Supplied data section start
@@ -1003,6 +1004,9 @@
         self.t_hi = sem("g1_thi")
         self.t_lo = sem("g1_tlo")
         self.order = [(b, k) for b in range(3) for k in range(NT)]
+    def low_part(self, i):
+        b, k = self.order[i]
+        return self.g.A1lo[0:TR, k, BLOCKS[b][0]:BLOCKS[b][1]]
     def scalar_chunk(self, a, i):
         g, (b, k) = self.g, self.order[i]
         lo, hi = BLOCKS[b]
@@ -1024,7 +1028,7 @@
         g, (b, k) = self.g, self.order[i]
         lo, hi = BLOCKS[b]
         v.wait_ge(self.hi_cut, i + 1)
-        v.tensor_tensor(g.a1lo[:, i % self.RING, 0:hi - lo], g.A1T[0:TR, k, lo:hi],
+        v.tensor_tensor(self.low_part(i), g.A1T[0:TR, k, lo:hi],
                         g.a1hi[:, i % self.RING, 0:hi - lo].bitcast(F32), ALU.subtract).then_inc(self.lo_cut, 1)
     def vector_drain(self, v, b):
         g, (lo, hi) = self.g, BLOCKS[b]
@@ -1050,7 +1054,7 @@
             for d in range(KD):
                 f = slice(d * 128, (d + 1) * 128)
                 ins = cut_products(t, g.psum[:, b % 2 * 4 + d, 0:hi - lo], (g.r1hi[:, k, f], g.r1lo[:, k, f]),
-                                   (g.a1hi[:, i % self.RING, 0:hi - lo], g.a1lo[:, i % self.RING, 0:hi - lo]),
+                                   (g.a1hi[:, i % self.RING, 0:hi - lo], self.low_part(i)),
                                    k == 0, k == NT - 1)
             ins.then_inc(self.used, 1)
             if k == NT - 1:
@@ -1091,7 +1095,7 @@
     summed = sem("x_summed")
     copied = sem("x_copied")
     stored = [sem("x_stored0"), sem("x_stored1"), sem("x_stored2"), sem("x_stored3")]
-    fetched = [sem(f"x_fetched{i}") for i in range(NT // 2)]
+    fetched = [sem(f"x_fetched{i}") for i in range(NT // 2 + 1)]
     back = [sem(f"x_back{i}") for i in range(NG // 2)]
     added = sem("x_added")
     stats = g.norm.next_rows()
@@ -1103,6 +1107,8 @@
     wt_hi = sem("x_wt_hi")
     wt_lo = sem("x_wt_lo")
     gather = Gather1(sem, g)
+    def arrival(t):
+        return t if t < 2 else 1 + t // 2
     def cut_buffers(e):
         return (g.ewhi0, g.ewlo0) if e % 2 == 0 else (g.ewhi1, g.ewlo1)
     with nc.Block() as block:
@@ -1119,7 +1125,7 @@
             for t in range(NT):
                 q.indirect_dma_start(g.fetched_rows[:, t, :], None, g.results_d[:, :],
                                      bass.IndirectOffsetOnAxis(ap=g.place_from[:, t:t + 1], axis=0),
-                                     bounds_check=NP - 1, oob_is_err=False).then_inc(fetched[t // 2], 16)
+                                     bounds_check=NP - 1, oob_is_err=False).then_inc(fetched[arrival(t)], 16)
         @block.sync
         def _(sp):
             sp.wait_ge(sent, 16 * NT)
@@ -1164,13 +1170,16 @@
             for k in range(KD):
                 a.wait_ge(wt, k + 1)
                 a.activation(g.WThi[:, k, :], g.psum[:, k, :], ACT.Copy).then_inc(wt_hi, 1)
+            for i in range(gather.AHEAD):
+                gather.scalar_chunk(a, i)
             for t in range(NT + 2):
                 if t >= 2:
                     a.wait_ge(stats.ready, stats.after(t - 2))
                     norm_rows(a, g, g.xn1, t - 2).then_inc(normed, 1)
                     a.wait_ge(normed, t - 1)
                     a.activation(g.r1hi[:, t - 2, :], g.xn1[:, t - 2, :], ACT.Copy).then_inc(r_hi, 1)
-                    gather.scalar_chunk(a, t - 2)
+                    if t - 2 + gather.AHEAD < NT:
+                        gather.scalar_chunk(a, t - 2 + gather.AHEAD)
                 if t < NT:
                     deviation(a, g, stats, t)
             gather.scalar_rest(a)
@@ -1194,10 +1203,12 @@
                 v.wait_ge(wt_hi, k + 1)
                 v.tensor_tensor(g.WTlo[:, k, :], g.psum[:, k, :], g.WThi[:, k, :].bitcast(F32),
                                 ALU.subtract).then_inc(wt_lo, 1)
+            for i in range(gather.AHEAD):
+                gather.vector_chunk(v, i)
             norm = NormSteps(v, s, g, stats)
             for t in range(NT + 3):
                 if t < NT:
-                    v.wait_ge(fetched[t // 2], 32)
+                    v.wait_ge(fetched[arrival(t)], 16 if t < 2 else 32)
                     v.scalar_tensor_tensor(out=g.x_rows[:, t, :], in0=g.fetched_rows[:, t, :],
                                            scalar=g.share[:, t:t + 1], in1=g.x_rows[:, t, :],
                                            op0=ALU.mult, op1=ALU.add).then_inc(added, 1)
Supplied data section end
Problem statement »
Retype, exactly and in full, the lines above from the one containing "range(NT // 2 + 1)]" through the one containing "2 + gather.AHEAD <".

Answer below »
+    fetched = [sem(f"x_fetched{i}") for i in range(NT // 2 + 1)]
     back = [sem(f"x_back{i}") for i in range(NG // 2)]
     added = sem("x_added")
     stats = g.norm.next_rows()
@@ -1103,6 +1107,8 @@
     wt_hi = sem("x_wt_hi")
     wt_lo = sem("x_wt_lo")
     gather = Gather1(sem, g)
+    def arrival(t):
+        return t if t < 2 else 1 + t // 2
     def cut_buffers(e):
         return (g.ewhi0, g.ewlo0) if e % 2 == 0 else (g.ewhi1, g.ewlo1)
     with nc.Block() as block:
@@ -1119,7 +1125,7 @@
             for t in range(NT):
                 q.indirect_dma_start(g.fetched_rows[:, t, :], None, g.results_d[:, :],
                                      bass.IndirectOffsetOnAxis(ap=g.place_from[:, t:t + 1], axis=0),
-                                     bounds_check=NP - 1, oob_is_err=False).then_inc(fetched[t // 2], 16)
+                                     bounds_check=NP - 1, oob_is_err=False).then_inc(fetched[arrival(t)], 16)
         @block.sync
         def _(sp):
             sp.wait_ge(sent, 16 * NT)
@@ -1164,13 +1170,16 @@
             for k in range(KD):
                 a.wait_ge(wt, k + 1)
                 a.activation(g.WThi[:, k, :], g.psum[:, k, :], ACT.Copy).then_inc(wt_hi, 1)
+            for i in range(gather.AHEAD):
+                gather.scalar_chunk(a, i)
             for t in range(NT + 2):
                 if t >= 2:
                     a.wait_ge(stats.ready, stats.after(t - 2))
                     norm_rows(a, g, g.xn1, t - 2).then_inc(normed, 1)
                     a.wait_ge(normed, t - 1)
                     a.activation(g.r1hi[:, t - 2, :], g.xn1[:, t - 2, :], ACT.Copy).then_inc(r_hi, 1)
-                    gather.scalar_chunk(a, t - 2)
+                    if t - 2 + gather.AHEAD < NT:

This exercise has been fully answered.